Cela fait de la communauté des ONG internationales le plus important parti
d'opposition en Tunisie. Si des partis d'opposition existent et sont légalement
reconnus à l'intérieur même du pays toute activité leur demeure de fait
rigoureusement interdite. Piégés par leur existence même à prouver leurs assises
et leur représentativité pour ne servir en fin de compte que de caution à la
dictature pour se prévaloir de la légitimité d'une unanimité jamais remise en
question par la société.
Cette
unanimité est réelle aujourd'hui en Tunisie. Tous les rapports produits
jusqu'aujourd'hui ne font que relater les conditions du sort réservé à une
minorité, les mêmes individus dont on cherche à modérer les propos aigris par
une insupportable condition d'oppression et d'arbitraire dans tous les domaines
de leur vie et qu'on ne peut empêcher de reconnaître la véracité des propos et
de relater les quelques détails rapportés au cours des quelques minutes
d'entretien dont peuvent se rappeler les plus chanceux qui ont pu avoir des
rendez-vous pour ces entretiens. Le peuple lui est égal à lui-même dans sa
réclusion dans le silence qu'on traduit avec beaucoup de propagande et de
manipulation en consentement.
Quand le
pouvoir se produit en ennemi de la liberté il n'y a que la terreur et la peur
qui peuvent dominer les comportements des gens. Par calcul, par opportunité ou
par simple lâcheté la peur est le véritable pouvoir par lequel notre pays
continue d'être gouverné.

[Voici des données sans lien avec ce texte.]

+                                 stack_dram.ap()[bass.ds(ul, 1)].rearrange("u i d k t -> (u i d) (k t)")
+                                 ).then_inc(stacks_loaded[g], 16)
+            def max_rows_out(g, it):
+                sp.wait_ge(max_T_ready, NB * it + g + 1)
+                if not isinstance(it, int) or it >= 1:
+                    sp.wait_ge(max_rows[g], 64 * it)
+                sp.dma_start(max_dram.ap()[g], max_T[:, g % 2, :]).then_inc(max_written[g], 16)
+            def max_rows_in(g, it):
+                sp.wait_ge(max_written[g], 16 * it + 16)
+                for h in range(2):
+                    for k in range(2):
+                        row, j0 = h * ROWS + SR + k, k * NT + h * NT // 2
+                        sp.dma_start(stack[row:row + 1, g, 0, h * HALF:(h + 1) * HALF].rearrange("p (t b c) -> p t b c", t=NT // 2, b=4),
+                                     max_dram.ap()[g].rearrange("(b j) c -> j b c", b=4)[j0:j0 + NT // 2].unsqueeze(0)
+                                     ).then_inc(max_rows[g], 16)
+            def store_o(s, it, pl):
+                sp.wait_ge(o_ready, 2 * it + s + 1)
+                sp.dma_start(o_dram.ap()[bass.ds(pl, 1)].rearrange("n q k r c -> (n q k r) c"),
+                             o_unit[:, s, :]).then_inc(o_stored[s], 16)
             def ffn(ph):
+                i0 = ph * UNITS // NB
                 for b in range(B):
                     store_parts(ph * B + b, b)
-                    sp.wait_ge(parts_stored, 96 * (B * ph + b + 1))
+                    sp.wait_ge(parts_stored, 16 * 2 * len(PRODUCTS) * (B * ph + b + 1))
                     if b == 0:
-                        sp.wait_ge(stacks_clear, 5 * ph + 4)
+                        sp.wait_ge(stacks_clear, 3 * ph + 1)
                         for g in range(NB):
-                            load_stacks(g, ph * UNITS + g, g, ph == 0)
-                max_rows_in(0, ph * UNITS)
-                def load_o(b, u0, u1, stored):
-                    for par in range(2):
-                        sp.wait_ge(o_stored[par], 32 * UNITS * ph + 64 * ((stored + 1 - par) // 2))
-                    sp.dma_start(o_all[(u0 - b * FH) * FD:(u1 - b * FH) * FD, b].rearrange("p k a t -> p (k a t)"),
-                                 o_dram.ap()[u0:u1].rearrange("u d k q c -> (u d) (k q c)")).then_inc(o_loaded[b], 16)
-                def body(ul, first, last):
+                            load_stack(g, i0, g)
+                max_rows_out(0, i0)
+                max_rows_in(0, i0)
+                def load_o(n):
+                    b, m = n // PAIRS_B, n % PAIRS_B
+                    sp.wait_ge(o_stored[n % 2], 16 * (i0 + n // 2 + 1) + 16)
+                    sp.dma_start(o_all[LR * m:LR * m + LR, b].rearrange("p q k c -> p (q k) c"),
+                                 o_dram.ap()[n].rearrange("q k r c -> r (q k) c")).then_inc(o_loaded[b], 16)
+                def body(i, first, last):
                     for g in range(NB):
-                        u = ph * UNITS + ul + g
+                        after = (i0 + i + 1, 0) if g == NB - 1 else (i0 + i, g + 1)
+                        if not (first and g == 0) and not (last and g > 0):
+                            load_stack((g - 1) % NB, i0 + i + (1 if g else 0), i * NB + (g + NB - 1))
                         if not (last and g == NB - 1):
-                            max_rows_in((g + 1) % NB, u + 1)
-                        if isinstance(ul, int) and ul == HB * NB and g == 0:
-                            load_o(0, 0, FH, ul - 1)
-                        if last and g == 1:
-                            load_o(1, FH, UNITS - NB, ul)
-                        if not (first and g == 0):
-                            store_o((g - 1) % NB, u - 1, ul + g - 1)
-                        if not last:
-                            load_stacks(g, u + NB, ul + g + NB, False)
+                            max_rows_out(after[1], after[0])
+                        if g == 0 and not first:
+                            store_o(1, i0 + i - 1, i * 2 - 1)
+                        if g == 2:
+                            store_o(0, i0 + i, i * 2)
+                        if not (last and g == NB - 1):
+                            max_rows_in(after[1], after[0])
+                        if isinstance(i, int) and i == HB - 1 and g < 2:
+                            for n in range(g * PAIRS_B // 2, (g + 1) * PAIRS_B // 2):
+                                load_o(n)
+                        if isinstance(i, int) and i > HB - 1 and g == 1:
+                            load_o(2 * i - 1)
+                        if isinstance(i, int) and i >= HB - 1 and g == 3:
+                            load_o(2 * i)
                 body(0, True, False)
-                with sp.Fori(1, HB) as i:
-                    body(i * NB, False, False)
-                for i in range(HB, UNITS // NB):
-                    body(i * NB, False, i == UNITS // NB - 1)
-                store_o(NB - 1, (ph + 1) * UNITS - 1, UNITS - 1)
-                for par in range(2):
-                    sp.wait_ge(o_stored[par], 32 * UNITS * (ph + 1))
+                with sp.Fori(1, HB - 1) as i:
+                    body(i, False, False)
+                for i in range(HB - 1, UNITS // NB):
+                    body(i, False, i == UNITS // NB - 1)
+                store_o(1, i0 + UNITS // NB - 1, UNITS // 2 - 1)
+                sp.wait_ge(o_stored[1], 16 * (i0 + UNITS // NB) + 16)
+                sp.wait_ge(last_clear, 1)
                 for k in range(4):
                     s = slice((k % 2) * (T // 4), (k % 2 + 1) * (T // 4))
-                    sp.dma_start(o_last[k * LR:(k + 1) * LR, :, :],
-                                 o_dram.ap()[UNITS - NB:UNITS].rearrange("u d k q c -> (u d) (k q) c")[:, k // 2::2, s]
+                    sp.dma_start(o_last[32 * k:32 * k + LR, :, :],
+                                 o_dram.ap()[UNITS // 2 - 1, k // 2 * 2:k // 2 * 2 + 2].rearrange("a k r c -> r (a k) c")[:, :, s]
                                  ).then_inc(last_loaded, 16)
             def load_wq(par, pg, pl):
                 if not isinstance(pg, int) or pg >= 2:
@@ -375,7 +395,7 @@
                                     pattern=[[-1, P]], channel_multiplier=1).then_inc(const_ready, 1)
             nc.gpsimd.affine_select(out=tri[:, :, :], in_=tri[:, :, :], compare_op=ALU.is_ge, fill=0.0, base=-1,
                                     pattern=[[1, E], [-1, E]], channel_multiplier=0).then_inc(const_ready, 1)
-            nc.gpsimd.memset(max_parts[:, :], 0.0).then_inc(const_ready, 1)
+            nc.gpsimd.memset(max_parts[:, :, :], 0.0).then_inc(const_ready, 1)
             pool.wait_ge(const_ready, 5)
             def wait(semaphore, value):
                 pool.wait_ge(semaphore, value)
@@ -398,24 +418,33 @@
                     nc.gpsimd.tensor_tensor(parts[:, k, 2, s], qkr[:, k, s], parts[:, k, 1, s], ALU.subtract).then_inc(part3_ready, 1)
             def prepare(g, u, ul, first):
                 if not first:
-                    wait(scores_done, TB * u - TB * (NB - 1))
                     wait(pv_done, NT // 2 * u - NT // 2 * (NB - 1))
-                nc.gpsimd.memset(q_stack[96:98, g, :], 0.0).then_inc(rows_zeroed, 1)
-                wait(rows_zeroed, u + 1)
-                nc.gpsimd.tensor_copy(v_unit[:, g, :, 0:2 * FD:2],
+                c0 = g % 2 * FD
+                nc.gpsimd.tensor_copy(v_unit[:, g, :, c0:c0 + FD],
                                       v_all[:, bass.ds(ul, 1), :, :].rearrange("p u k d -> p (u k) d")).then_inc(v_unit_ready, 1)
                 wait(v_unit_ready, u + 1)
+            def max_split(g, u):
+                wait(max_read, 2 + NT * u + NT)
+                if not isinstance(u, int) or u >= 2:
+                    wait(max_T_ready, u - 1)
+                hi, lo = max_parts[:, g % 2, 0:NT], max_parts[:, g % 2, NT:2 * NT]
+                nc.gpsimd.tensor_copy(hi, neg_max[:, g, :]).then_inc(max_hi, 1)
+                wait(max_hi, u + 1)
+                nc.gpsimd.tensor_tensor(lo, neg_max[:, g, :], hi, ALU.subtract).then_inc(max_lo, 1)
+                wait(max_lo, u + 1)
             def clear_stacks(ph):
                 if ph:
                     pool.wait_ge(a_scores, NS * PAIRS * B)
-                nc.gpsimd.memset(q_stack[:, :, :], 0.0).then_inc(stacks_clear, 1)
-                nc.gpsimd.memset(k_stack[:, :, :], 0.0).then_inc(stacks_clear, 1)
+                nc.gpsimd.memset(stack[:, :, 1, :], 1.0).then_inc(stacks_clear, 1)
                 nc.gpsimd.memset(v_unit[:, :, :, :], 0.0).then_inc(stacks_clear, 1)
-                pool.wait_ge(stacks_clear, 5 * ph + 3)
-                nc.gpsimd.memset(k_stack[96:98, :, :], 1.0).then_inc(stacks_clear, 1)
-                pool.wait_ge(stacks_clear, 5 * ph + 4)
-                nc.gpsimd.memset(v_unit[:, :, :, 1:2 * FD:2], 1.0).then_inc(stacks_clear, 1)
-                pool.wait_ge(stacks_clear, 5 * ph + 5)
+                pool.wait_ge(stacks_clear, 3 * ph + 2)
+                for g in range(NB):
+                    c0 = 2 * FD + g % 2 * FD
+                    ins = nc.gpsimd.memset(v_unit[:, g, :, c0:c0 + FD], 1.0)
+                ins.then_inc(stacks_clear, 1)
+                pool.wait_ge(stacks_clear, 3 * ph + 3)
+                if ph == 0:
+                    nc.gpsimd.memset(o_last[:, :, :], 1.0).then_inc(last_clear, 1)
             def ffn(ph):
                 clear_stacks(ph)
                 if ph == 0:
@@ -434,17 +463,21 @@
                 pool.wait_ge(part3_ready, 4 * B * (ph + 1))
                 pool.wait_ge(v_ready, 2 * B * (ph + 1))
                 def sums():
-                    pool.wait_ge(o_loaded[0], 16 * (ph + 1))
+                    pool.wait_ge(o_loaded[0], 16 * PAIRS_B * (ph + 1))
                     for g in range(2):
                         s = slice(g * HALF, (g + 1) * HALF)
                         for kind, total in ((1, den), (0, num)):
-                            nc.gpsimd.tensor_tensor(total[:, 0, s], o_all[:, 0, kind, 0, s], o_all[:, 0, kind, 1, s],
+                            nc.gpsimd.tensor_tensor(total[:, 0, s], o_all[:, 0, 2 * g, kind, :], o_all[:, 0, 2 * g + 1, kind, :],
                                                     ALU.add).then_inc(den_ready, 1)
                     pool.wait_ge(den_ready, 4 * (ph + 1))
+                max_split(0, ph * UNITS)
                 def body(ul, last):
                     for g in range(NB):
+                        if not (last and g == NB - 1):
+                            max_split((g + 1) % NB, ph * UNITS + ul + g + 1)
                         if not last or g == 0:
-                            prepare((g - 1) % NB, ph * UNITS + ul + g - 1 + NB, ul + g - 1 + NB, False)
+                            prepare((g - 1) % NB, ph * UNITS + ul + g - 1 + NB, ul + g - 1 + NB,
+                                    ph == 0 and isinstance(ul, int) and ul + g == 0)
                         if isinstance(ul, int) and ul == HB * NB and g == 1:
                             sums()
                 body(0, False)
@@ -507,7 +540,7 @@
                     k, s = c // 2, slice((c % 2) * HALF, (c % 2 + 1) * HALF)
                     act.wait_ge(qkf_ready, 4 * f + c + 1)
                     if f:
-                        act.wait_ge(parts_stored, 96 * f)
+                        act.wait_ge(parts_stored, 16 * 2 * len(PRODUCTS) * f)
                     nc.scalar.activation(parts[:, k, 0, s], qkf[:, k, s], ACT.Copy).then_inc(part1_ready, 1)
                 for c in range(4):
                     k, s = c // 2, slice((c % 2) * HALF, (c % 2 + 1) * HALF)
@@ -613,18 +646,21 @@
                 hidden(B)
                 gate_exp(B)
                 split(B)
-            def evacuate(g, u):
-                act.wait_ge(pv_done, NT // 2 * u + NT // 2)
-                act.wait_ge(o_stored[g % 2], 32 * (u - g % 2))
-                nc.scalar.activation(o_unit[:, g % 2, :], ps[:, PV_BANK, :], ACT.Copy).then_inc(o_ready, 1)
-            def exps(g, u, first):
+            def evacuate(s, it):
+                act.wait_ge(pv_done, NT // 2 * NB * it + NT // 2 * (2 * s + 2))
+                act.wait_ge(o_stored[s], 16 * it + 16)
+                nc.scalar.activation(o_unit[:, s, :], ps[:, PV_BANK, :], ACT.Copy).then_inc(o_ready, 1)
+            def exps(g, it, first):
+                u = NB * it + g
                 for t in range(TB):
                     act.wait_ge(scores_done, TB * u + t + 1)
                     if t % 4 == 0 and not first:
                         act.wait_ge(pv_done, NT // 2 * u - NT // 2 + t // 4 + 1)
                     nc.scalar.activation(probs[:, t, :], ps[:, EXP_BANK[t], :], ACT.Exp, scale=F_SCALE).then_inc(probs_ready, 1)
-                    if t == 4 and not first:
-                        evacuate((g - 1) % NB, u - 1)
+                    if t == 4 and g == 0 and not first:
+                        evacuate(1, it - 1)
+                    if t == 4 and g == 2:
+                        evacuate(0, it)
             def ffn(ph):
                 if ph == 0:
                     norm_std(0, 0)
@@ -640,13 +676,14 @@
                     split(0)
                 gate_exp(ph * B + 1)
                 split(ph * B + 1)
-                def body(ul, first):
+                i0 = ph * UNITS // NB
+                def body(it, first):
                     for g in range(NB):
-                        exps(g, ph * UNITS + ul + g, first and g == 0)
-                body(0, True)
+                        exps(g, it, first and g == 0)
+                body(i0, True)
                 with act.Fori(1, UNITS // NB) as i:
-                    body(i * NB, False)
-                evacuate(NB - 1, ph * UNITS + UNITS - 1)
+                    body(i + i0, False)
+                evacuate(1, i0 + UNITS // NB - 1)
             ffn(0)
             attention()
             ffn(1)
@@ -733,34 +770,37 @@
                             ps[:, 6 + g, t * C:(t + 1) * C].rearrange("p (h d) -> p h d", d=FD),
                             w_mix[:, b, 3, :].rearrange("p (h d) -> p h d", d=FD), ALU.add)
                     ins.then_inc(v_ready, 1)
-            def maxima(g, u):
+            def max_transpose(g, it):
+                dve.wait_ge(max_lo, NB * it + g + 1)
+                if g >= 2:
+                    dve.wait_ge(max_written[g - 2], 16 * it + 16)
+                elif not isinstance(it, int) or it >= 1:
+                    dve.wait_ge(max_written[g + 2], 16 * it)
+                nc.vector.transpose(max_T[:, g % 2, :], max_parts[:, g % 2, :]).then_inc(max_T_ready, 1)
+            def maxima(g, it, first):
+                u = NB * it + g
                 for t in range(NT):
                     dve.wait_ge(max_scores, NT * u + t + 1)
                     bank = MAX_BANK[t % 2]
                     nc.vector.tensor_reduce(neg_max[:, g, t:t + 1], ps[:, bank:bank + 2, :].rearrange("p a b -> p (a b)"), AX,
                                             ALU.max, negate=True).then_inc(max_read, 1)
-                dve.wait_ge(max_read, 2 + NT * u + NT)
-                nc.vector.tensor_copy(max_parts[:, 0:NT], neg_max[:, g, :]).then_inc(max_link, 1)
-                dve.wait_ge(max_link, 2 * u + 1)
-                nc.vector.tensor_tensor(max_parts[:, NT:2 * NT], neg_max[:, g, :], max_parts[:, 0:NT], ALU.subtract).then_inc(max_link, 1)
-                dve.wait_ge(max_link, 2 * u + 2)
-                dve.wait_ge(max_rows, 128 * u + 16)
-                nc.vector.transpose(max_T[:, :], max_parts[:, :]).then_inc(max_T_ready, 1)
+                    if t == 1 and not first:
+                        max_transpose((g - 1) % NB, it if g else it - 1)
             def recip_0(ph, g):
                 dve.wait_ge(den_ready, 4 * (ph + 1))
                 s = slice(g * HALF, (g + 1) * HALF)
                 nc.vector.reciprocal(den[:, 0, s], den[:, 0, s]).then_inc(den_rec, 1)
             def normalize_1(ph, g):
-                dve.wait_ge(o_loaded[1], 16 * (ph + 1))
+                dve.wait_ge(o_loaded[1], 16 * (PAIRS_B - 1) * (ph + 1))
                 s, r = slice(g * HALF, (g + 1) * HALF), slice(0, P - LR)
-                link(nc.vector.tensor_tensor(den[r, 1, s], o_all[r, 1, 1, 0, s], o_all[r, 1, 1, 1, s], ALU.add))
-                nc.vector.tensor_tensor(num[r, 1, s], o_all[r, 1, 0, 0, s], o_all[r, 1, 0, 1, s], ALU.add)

Il n'y a aucune différence entre un ministre dont les
véritables prérogatives sont réduites à un simple employé à l'écriture pour
parfaire les dispositions les plus abjectes de spoliation et d'arbitraire. Un
député désigné pour dire oui à ce qu'on lui demande de voter ou un bureaucrate
zélé dans sa mission de laquais au service de ceux qui l'ont nommé dans sa
fonction. Tout comme un directeur de journal qui ne fait que javelliser les
textes de ses subordonnés pour produire une image et une impression d'hypocrisie
et de vanité dans l'éloge aux corrompus et aux tyrans de tout niveaux. Comment
en vouloir à un banquier qui sait qu'il ne doit sa fonction qu'à sa soumission
aux escrocs qui ne vont jamais restituer les crédits ou le chef d'entreprise
publique ou privée qui ne doit la survie de son projet qu'à son consentement au
racket exerçé sur lui et qu'il paye volontiers et sans brancher quand on sait
que tout peut devenir objet de chantage et servir en moyen de persécution. Face
à cette déchirante et humiliante contradiction que subit tous ces puissants le
simple citoyen n'est plus aujourd'hui que le paillasson sur lequel on essuie les
pieds avant d'entrer.
Nous sommes
accablés de subir ce qu'on méritait. La vie sous la tyrannie détruit tout ce
qu'il y a de pur, de vrai et de bon dans l'essence de notre humanité. En
cherchant chacun à se résoudre sur son propre sort au dépend et essentiellement
au détriment de son voisin le cycle de l'humiliation continue à nous enfoncer
plus profond encore dans la perte de nos valeurs. En cherchant chacun à se
sauver individuellement de la calamité de la situation et en tombant devant la
faiblesse en profitant égoïstement de la situation, notre société est gangrenée
par le mal qui se propage dans son corps détruisant tout espoir de
rétablissement ou d'une vie meilleure.
Cette
colonisation intérieure nous humilie au plus profond degré qu'on a besoin de ces
occidentaux pour venir de temps en temps s'apitoyer sur notre sort alors que
leurs gouvernements continuent de soutenir et de vanter les succès de nos
oppresseurs tout en nous chantant la rengaine des réformes et de la nécessité de
la démocratie dans nos pays. Quand nous observons cette intime complicité avec
nos dictateurs que font sous couvert de diplomatie les dirigeants des plus
grandes démocraties nous ne pouvons que donner raison à la majorité de nos
concitoyens d'être suspicieux sur leurs véritables intentions.